(Dataset excerpts)
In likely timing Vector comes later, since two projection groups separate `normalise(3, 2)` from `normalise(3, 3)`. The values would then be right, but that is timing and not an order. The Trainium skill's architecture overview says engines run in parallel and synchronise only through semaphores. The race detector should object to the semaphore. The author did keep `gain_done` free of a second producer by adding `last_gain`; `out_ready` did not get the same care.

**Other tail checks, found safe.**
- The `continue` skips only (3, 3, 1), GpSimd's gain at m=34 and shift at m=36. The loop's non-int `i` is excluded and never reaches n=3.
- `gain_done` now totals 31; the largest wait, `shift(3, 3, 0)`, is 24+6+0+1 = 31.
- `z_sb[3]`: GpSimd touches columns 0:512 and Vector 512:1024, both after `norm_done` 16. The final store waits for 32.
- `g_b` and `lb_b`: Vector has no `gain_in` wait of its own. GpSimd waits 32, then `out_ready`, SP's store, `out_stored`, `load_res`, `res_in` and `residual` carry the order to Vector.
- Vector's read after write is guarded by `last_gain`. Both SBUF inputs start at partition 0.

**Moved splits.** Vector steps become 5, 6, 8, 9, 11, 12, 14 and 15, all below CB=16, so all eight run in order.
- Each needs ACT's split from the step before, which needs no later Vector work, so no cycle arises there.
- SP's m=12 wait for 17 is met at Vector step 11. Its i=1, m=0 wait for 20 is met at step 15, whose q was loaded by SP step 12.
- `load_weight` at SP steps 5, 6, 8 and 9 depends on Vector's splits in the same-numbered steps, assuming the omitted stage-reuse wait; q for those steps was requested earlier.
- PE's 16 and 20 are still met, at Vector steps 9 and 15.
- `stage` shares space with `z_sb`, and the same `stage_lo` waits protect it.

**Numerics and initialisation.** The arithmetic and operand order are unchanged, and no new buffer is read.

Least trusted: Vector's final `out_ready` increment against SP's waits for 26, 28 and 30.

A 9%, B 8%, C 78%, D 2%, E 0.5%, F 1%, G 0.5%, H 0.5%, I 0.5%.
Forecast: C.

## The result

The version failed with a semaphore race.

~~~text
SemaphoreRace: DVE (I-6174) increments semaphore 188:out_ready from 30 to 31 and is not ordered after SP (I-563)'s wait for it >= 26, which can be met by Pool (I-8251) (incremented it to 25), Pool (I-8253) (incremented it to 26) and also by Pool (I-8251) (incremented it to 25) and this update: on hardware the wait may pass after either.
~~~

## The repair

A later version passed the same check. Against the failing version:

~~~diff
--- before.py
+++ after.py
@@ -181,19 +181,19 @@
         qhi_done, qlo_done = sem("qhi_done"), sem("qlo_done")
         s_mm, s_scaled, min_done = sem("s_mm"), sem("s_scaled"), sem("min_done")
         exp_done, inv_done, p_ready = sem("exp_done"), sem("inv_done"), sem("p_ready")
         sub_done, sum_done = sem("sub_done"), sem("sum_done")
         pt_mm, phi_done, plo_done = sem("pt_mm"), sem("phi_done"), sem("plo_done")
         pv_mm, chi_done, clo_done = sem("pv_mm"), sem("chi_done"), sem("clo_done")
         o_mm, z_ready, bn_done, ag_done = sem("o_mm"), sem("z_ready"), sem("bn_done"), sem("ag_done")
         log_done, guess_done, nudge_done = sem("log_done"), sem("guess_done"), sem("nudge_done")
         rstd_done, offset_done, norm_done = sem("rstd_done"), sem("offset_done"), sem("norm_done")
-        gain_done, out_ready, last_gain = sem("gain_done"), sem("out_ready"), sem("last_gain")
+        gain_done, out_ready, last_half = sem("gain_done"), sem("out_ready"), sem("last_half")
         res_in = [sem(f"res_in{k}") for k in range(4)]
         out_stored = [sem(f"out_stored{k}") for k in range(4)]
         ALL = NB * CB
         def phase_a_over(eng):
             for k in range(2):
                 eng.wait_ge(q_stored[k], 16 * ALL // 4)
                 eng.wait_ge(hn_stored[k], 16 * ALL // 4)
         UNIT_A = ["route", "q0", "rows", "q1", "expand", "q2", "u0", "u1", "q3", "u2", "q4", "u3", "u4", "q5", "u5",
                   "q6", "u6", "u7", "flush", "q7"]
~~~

PROBLEM REQUIREMENTS:
Find every line in the records that contains the word "version"; copy those lines.

TASK RESULT:
The version failed with a semaphore race.
A later version passed the same check. Against the failing version:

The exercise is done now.